Русамия. Велидар. 1956 год
Лилии казалось, что ее легкие напоминают два изюма, потому что каждый вздох сопровождался болью в груди. Она нервно кусала ногти, поправляла уложенные локоны и испуганно выглядывала из-за кулис на сцену. Но ее переживания никак не были связаны с предстоящим выступлением. Лили волновалась по странным и глупым причинам. С самого утра ее преследовало чувство необратимого фиаско. И что бы она ни делала, оно только усиливалось, не собираясь покидать хозяйку.

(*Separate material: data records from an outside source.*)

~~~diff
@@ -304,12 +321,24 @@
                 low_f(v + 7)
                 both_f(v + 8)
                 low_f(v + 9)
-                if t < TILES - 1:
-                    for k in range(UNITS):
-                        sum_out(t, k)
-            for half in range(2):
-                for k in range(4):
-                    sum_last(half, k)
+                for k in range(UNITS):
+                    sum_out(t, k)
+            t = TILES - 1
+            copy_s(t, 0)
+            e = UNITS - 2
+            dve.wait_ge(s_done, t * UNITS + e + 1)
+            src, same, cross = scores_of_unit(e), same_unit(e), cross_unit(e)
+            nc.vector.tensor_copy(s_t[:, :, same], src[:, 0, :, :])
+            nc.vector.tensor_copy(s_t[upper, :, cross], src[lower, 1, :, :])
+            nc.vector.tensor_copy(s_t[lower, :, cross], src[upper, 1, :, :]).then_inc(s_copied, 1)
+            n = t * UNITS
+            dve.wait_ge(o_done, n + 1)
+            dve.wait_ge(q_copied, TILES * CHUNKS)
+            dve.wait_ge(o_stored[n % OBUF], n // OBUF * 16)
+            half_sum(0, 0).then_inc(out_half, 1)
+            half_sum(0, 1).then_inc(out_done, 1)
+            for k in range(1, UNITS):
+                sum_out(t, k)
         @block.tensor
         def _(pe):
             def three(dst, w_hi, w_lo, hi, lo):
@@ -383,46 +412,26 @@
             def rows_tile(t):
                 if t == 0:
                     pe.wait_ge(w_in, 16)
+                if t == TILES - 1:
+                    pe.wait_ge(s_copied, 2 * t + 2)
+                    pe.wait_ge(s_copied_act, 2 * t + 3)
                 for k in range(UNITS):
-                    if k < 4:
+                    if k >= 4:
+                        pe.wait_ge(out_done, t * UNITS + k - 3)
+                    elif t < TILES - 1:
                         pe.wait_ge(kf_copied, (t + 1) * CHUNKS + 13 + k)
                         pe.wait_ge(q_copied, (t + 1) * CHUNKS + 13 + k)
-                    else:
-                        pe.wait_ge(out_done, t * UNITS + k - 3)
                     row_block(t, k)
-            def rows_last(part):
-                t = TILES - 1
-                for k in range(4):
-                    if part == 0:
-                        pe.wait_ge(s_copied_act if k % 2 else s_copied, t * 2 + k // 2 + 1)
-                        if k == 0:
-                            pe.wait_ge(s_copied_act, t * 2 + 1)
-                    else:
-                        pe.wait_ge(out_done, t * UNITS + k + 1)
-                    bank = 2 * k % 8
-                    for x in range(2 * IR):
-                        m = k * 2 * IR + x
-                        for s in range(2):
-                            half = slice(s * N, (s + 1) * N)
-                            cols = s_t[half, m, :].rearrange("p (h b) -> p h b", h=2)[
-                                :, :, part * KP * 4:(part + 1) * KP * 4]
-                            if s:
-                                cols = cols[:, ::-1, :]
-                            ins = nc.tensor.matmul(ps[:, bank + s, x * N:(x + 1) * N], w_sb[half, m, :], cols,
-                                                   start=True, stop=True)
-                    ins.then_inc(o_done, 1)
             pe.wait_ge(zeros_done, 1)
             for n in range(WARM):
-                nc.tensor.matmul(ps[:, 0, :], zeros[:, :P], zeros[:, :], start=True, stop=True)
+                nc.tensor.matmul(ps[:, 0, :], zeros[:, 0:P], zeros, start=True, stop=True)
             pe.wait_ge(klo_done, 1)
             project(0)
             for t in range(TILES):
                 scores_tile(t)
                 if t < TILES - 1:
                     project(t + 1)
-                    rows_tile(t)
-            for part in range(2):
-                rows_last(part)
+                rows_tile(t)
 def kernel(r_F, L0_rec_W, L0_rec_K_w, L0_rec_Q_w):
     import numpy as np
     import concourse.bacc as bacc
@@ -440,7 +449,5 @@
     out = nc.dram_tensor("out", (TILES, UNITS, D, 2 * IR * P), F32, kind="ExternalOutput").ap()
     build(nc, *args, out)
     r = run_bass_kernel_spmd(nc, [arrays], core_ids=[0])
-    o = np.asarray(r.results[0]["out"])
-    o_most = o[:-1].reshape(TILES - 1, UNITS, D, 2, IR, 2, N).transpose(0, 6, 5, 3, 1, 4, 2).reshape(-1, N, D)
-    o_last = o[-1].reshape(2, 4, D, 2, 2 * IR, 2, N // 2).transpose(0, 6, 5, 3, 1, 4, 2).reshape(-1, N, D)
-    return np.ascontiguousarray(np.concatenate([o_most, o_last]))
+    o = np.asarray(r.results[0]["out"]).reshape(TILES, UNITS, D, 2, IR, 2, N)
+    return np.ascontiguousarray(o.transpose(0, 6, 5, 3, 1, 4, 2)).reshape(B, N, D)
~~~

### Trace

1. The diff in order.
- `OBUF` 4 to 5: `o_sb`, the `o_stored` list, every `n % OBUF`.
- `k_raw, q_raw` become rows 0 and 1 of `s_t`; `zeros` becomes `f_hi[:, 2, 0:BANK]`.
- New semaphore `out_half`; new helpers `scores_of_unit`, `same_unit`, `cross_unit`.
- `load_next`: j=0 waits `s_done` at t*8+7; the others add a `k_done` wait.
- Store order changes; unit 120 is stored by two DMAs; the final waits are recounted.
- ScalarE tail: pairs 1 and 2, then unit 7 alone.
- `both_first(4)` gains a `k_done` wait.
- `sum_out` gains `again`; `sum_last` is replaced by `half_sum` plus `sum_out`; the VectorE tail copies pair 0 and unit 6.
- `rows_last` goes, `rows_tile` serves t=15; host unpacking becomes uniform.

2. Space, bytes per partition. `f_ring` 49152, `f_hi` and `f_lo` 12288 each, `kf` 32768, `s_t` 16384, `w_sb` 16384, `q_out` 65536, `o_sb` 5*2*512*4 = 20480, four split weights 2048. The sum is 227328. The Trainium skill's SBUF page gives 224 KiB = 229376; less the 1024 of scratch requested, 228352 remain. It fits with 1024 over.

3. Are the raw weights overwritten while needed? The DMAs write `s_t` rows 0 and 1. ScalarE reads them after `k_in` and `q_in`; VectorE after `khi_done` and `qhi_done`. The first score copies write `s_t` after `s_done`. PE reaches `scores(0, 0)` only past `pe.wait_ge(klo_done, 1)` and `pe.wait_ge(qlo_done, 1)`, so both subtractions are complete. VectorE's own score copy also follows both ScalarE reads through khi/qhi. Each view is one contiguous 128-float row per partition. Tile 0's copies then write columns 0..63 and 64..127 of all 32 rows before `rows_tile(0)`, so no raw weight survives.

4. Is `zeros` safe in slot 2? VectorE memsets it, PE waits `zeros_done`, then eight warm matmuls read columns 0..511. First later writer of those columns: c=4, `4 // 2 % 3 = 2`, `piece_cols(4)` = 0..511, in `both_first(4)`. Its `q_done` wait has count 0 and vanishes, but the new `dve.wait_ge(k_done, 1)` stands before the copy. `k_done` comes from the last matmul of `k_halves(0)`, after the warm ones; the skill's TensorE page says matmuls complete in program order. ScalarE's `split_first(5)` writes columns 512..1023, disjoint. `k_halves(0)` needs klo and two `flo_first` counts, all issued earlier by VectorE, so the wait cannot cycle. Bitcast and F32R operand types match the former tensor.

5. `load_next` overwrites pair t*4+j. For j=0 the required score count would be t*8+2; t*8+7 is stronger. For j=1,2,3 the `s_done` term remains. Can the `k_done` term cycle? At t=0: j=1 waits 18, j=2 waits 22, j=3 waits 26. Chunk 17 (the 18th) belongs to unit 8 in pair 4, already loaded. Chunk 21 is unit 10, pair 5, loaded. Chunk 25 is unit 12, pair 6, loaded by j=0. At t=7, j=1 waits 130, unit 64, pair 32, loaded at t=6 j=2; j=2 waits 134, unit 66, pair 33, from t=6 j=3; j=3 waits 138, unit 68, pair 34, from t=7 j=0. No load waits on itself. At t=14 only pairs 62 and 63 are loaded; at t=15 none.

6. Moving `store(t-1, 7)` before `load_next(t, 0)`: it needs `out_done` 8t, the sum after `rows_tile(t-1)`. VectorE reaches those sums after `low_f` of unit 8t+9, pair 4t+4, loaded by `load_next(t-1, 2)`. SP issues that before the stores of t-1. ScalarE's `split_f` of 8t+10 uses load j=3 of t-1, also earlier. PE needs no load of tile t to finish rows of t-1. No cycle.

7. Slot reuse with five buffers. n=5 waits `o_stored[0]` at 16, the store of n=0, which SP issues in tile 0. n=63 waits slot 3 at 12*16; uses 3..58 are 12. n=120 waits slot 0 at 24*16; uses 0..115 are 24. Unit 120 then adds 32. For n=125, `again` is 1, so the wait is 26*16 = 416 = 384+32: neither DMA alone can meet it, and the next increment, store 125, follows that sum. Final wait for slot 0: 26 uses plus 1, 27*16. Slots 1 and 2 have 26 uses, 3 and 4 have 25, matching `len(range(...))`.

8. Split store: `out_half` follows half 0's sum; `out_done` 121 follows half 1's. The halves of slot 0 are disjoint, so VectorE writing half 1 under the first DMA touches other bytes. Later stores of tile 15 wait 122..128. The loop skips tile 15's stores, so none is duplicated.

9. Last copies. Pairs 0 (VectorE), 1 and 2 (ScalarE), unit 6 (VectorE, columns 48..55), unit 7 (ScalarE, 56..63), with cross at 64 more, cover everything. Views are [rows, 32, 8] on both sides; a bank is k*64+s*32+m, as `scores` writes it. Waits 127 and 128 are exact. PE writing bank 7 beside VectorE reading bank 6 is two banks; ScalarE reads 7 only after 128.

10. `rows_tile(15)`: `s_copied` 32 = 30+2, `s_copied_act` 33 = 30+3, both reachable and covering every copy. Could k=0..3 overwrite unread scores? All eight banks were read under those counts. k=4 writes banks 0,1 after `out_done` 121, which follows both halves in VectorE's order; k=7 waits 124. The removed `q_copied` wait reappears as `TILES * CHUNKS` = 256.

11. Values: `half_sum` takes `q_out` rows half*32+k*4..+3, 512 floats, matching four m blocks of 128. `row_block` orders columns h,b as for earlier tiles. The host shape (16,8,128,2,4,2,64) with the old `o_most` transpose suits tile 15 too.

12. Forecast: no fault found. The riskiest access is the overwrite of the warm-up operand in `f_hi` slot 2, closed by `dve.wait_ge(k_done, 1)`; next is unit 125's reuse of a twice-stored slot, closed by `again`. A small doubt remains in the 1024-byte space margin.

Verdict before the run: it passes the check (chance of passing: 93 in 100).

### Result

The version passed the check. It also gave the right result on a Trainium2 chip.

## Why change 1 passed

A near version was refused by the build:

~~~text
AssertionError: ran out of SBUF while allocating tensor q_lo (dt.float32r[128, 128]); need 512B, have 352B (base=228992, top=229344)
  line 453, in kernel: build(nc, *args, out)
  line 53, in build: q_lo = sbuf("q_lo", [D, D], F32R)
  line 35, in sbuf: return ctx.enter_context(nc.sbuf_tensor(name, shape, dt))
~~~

– Что с тобой? Обычно ты похожа на холодную фарфоровую статуэтку, а сегодня из тебя бьет фонтан эмоций. За двадцать минут ты всплакнула, посмеялась и побледнела три раза. – Вероника вскинула тонкие брови.
В светло-розовой шопенке [6], белых пуантах она напоминала воздушный зефир. Румянец на щеках и задорный блеск в глазах усиливали невероятную красоту девушки.
Лили служила контрастом. Голубая шопенка. Душа, объятая грустью. Мрачная красота, от которой кружилась голова. Лилия хотела так же с нетерпением ждать их номера, как и Вероника, но она лишь беспокойно переминалась с ноги на ногу.
– Видимо, мадам Ровийяр не стоило объединять наш танец. Это выбило тебя из колеи, – решила Ника, не дождавшись ответа.
Лили выдохнула:
– Что-то случится. И это «что-то» меня беспокоит.
– Может, хватит прислушиваться к себе? Еще не хватало загубить выступление. Тебе все равно, а для меня это визитная карточка в мир балета.
Лилия обхватила себя за плечи и устало улыбнулась:
– Ты права. Мне следует успокоиться. Не переживай, я не подведу.
Ника хмыкнула. Ее взгляд устремился за Лили, на лице заиграло удивление:
– За кулисы пропустили весьма красивого мужчину. – Она оценивающе прищурилась.